Do you mean it's not a problem for you or do you mean you don't believe it works?
MBA, Good Morning. Sorry that I was misunderstood. Social distancing does work, no question.
I meant to say that as a Parkinson's patient, I have unfortunately voluntarily. "socially distanced" myself from others over the years because of several reasons.
Initially, it was due to embarrassment and strangely shame. Then, it just became a new normal because friends and family stopped spontaneously stopping by or calling either because they didn't want to disturb me, or see me at my worst or listen to my "woe is me" type of conversations.
Now, it has just become normal and I don't do anything without prior commitment and planning. I don't leave the house except for work and walks. My wife does all the rest with the help of the kids.

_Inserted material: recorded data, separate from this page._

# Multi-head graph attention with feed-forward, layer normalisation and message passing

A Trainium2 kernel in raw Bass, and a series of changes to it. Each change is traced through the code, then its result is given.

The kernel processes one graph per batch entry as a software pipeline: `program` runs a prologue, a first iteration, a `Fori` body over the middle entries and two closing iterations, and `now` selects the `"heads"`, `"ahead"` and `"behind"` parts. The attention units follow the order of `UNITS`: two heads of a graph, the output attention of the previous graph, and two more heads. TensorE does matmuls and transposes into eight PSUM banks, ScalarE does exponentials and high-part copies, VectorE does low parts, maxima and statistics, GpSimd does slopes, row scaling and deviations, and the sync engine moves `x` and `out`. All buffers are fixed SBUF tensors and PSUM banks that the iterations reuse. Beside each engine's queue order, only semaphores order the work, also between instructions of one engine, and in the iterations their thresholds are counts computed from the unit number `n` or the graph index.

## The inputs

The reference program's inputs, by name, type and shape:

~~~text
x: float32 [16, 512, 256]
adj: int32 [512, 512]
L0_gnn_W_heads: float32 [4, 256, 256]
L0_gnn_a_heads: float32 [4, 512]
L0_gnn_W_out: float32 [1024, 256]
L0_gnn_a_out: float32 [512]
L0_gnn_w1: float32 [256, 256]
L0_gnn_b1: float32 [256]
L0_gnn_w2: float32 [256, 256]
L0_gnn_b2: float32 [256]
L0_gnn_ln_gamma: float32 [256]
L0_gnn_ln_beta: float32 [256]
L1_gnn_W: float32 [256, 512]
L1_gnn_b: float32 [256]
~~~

So, what's new in my life?😂
I hear you. It's embarrassing to eat in public. Most PWP probably feel the same. I often have to force myself to go out to dinner and socialize, when I prefer not to. I know it's good for me. I hope you will try to stay socially engaged, although that's a lot harder now. This forum however is a excellent form of/place for social engagement.
It’s a shame you don’t feel comfortable with socialising, to a certain extent my husband would be the same. Until lockdown we ate out every week with a group of very close friends locally, they all love my husband and just ignore any odd movements or behaviour he exhibits, from PD. The restaurant staff and many of their customers know.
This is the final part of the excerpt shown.